- French: Mariage au goût d'orange
- Directed by: Christophe Honoré
- Written by: Christophe Honoré
- Based on: Le Ciel de Nantes by Christophe Honoré
- Produced by: Philippe Martin
- Starring: Adèle Exarchopoulos; Vincent Lacoste; Paul Kircher; Alban Lenoir; Nadia Tereszkiewicz; Malou Khebizi;
- Cinematography: Jeanne Lapoirie
- Edited by: Chantal Hymans
- Production companies: Les Films Pelléas; Chi-Fou-Mi Productions; Trésor Films;
- Distributed by: Ad Vitam
- Release dates: 20 May 2026 (Cannes); 9 December 2026 (France);
- Running time: 115 minutes
- Country: France
- Language: French

= Orange-Flavoured Wedding =

2026 French comedy-drama film

Orange-Flavoured Wedding (French: Mariage au goût d'orange) is a 2026 French comedy-drama film written and directed by Christophe Honoré, and based on his 2021's autobiographical play Le Ciel de Nantes. Starring Adèle Exarchopoulos and Vincent Lacoste, it follows the Puig family during a bittersweet marriage in 1978's Nantes.

The film had its world premiere at the Cannes Premiere section of the 2026 Cannes Film Festival on 18 May 2026. It's schedule to be theatrically released in France by Ad Vitam on 9 December.

== Premise ==
In a church in a suburb of Nantes, in March 1978, the Puig family attends the wedding of Jacques, the youngest of the seven children, and Martine, who lives in the same family neighborhood. Jacques' father, not having been invited due to his long-standing exile, reappears, questioning whether Jacques and Martine truly love each other.

== Cast ==
- Adèle Exarchopoulos as Claudie
- Vincent Lacoste as Dominique
- Paul Kircher as Jacques
- Alban Lenoir as Roger
- Nadia Tereszkiewicz as Marie-Do
- Malou Khebizi as Martine
- Myriem Akheddiou as Annie
- Noée Abita as Isabelle
- Xavier Lacaille as Guy
- Saadia Bentaïeb as Mémé
- Victoire Du Bois as Odette
- Jules Sagot as Claude
- Joann Brezot as Frédéric
- Prune Bozo as Pascale
- Park Ji-min as Michou
- Andranic Manet as Pierre-François

== Production ==
=== Development ===
Produced by Philippe Martin for Les Films Pelléas, in co-production with Chi-Fou-Mi Productions and Trésor Films. Supported by Canal+, Netflix, Ad Vitam, Pyramide International, Centre national du cinéma et de l'image animée (CNC), Région Bretagne and Région Pays de la Loire.
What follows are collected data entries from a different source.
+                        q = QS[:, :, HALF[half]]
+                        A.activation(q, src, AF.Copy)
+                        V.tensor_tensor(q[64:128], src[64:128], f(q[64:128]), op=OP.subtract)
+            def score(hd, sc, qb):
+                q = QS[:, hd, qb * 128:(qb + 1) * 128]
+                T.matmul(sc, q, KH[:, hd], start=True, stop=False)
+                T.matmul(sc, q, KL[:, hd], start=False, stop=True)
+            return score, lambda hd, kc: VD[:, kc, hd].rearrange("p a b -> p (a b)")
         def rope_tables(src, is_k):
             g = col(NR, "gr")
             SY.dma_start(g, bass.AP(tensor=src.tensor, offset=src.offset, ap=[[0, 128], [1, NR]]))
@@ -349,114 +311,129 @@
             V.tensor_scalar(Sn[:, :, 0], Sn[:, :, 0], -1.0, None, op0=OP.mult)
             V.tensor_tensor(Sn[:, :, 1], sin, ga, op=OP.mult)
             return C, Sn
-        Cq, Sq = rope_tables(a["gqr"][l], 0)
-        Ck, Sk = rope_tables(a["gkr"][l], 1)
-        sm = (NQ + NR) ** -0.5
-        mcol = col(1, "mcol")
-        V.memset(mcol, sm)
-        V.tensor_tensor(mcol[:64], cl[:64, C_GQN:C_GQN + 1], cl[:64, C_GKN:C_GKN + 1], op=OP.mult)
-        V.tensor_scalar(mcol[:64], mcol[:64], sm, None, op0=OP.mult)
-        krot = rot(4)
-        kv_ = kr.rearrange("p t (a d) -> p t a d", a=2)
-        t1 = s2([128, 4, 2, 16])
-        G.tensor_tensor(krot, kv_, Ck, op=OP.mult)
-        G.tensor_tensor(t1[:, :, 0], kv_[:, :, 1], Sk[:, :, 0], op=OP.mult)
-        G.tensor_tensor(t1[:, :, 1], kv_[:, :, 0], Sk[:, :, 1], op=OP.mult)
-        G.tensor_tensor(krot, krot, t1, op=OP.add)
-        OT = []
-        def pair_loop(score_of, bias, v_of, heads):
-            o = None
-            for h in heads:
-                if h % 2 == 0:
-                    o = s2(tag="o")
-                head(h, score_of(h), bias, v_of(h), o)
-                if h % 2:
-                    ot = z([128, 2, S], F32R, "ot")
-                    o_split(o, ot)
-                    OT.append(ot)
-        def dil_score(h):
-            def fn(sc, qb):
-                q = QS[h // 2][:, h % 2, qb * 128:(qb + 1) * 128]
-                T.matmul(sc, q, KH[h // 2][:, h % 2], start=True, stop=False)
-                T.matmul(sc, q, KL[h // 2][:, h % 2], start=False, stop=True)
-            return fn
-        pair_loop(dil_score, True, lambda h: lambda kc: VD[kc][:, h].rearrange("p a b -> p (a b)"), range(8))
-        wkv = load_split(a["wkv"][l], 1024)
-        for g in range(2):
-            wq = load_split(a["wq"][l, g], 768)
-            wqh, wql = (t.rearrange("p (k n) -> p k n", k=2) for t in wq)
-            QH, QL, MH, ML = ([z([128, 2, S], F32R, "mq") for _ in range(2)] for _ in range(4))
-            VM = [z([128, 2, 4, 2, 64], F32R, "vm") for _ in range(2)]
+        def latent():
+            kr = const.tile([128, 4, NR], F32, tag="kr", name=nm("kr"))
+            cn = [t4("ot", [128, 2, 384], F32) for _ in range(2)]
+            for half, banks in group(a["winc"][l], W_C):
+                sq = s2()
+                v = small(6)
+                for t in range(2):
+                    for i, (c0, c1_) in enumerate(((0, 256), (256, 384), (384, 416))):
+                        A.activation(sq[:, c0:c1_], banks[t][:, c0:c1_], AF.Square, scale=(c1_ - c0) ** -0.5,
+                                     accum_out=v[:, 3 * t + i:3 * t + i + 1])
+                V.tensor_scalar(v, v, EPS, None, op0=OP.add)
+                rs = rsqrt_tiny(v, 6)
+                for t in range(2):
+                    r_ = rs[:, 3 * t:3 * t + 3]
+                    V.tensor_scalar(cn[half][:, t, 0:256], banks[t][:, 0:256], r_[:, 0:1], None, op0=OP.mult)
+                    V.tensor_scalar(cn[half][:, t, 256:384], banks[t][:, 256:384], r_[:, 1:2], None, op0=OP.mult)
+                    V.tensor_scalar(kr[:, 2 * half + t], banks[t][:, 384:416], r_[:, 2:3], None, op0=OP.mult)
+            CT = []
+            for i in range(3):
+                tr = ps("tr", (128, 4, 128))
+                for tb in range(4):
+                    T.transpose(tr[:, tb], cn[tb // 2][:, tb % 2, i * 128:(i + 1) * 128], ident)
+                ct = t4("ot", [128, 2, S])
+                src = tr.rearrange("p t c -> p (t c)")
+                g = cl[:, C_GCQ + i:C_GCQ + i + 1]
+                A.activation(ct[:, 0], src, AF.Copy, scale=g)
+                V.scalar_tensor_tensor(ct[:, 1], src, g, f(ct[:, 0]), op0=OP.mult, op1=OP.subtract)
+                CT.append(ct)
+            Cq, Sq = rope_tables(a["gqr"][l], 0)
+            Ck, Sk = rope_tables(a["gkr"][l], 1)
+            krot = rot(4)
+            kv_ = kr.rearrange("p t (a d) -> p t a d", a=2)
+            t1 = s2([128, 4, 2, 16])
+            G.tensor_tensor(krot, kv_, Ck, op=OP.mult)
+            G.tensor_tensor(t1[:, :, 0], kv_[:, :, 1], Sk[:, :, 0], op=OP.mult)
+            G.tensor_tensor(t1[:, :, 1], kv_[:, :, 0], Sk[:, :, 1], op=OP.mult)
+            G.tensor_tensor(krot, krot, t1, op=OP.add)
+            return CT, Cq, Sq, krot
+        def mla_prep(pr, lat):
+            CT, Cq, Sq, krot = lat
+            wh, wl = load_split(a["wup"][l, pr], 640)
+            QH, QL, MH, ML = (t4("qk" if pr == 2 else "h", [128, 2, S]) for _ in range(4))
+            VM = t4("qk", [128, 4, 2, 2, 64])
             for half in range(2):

In early December 2025, Honoré was revealed to be preparing his 17th feature film, revisiting the family theme of his autobiographical play Le Ciel de Nantes (2021). Vincent Lacoste and Adèle Exarchopoulos were also announced in the main roles, marking the duo fifth screen collaboration. Paul Kircher, Nadia Tereszkiewicz, Alban Lenoir, Noée Abita, Malou Khebizi and Park Ji-min were also announced in supporting roles.

=== Filming ===
Principal photography began on 2 February 2026, on location in Rennes, including filming at the Guillaume-Régnier Hospital and in the streets of the Foyer Rennais, which were decorated the streets in 1970s style. Filming also took place in Vern-d'Anjou and Erdre-en-Anjou on 12 February, and then in Angers on 6 March. Shooting wrapped on 13 March.
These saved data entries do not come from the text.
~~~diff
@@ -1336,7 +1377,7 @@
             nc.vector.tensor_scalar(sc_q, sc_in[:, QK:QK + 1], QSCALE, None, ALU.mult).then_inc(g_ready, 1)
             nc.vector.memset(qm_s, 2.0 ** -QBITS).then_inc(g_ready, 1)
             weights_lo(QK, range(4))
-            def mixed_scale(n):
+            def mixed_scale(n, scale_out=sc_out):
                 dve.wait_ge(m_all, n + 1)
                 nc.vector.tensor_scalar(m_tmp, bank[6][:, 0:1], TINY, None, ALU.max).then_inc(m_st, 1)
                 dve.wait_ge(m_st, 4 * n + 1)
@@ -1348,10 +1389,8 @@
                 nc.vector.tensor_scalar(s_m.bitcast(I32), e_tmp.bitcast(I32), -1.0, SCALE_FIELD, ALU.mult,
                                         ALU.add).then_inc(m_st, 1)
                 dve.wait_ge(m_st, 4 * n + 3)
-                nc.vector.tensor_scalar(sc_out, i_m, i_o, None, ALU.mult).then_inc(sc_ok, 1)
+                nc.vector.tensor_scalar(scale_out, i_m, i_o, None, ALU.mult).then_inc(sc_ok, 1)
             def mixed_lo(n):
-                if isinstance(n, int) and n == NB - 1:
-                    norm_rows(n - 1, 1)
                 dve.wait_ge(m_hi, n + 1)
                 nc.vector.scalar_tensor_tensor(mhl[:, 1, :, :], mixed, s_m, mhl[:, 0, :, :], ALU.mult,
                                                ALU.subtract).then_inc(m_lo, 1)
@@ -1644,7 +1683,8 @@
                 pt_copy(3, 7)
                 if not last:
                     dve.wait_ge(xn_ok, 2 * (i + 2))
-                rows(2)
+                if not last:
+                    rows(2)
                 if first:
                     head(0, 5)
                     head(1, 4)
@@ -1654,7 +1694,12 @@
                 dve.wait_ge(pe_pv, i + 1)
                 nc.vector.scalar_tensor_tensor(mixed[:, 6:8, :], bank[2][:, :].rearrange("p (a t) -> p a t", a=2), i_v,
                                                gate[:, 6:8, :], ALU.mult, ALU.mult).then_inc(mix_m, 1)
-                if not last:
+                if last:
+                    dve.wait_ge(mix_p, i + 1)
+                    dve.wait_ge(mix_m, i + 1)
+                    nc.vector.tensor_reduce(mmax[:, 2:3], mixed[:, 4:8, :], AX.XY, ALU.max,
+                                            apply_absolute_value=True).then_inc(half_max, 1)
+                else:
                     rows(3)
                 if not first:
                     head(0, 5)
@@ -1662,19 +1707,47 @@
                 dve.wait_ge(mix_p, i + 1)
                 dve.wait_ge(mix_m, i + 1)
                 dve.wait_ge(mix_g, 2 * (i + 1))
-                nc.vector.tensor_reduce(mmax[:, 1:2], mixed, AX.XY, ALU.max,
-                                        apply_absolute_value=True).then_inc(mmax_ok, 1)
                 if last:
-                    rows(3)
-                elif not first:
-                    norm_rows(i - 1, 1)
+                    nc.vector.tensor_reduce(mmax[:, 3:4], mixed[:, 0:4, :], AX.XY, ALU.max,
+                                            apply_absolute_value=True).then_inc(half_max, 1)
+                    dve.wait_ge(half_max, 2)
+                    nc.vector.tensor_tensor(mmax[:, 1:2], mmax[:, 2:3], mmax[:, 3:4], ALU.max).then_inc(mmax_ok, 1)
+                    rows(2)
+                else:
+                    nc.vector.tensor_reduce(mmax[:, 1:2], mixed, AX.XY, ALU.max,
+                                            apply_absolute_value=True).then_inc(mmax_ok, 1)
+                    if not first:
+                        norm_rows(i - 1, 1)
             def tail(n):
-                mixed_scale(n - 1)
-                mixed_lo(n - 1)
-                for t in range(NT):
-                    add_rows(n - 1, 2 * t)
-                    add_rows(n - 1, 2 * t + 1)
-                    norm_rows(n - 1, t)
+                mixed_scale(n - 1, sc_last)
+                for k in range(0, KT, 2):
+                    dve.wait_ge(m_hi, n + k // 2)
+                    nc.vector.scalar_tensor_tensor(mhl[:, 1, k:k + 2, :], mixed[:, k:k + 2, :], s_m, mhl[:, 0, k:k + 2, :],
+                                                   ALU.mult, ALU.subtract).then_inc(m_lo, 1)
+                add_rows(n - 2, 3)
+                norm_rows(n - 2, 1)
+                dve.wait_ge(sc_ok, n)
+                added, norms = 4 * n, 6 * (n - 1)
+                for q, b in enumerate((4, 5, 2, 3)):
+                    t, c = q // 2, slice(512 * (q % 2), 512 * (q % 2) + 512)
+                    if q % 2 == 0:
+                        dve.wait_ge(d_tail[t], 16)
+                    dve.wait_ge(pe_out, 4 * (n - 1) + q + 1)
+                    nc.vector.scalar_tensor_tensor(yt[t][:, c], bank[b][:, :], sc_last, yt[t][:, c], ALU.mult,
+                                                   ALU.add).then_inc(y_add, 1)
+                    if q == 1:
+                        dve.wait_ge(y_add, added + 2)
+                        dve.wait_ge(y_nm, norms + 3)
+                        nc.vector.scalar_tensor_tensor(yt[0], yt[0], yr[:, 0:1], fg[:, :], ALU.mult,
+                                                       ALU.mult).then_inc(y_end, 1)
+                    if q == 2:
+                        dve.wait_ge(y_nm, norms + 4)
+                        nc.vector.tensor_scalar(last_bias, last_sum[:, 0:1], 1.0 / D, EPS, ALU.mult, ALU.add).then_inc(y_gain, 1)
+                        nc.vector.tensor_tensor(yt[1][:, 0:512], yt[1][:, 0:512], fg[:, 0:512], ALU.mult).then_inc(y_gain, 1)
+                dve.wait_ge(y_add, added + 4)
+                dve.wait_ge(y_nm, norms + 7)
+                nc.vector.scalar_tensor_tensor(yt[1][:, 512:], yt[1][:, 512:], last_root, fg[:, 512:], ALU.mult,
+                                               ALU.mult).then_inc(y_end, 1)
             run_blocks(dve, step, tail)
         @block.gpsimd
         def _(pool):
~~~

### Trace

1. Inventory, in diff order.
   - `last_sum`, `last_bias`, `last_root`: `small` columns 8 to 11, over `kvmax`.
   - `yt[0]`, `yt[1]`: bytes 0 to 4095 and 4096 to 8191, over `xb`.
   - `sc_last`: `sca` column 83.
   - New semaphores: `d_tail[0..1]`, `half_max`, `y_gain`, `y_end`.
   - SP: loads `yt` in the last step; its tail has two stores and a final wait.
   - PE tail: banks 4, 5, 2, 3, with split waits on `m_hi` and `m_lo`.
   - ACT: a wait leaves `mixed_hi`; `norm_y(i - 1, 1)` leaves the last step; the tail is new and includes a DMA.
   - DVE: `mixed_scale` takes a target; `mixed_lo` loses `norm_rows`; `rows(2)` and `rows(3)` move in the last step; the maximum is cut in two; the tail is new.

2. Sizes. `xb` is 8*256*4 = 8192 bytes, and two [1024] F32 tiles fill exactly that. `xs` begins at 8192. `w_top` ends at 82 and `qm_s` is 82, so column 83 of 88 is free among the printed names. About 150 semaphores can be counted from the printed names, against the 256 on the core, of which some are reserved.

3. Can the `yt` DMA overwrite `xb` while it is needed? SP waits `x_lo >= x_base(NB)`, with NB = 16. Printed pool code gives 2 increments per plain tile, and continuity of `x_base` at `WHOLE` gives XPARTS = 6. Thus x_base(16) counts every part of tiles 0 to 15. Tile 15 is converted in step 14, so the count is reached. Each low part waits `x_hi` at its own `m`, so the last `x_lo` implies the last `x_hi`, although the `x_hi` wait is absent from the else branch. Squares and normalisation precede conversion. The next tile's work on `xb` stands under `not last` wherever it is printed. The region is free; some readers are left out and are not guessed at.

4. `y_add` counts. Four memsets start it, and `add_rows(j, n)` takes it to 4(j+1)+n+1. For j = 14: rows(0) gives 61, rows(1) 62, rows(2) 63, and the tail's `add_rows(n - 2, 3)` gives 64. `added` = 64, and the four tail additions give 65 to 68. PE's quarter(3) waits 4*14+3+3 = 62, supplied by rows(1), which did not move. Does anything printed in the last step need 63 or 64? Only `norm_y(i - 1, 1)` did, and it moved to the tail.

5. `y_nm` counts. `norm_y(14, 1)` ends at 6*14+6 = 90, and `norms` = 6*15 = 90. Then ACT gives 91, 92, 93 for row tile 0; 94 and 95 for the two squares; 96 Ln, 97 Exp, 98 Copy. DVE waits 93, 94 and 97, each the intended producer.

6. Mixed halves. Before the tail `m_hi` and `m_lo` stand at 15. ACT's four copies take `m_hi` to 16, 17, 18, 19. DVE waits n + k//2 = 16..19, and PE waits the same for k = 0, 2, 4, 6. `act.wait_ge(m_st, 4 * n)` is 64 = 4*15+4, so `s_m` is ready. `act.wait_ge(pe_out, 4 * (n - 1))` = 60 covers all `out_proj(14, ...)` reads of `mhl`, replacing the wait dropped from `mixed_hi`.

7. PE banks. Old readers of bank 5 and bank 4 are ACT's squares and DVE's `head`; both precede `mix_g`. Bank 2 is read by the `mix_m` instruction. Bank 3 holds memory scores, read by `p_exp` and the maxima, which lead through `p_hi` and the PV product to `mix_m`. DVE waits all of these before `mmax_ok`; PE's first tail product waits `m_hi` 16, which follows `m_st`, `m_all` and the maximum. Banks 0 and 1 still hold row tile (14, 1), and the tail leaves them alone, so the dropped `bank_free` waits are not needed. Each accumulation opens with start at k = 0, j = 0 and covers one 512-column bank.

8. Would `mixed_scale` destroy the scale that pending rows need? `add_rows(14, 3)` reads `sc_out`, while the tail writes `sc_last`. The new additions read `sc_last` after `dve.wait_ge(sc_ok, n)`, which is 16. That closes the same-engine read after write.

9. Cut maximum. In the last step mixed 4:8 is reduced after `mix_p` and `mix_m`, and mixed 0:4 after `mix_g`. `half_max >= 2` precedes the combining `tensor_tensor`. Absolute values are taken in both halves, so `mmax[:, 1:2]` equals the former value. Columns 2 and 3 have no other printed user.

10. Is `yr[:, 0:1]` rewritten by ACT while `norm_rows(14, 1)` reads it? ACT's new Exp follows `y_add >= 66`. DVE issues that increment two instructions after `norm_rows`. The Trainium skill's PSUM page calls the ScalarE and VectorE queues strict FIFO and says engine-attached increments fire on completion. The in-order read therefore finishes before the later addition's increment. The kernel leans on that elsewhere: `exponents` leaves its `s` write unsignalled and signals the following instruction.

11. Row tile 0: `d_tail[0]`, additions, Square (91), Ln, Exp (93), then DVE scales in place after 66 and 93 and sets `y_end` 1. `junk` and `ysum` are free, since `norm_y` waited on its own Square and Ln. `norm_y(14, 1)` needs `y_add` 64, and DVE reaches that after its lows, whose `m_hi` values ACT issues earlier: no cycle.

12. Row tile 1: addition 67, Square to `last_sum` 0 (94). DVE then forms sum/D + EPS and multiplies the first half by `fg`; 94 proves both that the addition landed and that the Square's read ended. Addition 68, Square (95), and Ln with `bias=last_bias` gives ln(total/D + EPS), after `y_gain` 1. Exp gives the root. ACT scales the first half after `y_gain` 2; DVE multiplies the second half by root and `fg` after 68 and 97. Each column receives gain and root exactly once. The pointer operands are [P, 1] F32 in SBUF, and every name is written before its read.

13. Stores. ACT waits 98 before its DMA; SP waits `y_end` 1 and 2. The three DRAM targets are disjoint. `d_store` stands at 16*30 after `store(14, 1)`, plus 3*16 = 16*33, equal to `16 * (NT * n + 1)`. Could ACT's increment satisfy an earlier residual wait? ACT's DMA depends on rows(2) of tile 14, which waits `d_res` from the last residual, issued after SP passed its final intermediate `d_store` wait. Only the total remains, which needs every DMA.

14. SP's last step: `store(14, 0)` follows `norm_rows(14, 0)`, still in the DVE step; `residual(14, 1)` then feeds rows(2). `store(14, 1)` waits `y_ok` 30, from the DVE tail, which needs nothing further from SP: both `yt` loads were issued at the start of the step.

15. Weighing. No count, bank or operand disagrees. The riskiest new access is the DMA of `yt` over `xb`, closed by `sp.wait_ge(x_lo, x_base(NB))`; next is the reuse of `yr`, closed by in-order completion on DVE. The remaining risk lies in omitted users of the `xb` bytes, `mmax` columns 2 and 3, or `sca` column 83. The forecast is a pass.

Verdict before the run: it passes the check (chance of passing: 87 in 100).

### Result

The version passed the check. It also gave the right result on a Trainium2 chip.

Jeanne Lapoirie served as cinematographer, and shot the film on 35mm.

=== Post-production ===
Honoré fast-tracked the editing aiming the 2026 Cannes Film Festival, on 23 April 2026 the film was confirmed at the festival's official selection, alongside a poster and synopsis. Post-production lasted roughly two months.

== Release ==
The film had its world premiere at the Cannes Premiere section of the 2026 Cannes Film Festival on 18 May 2026. It's schedule to be theatrically released in France by Ad Vitam on 9 December.

Pyramide International will handle international sales.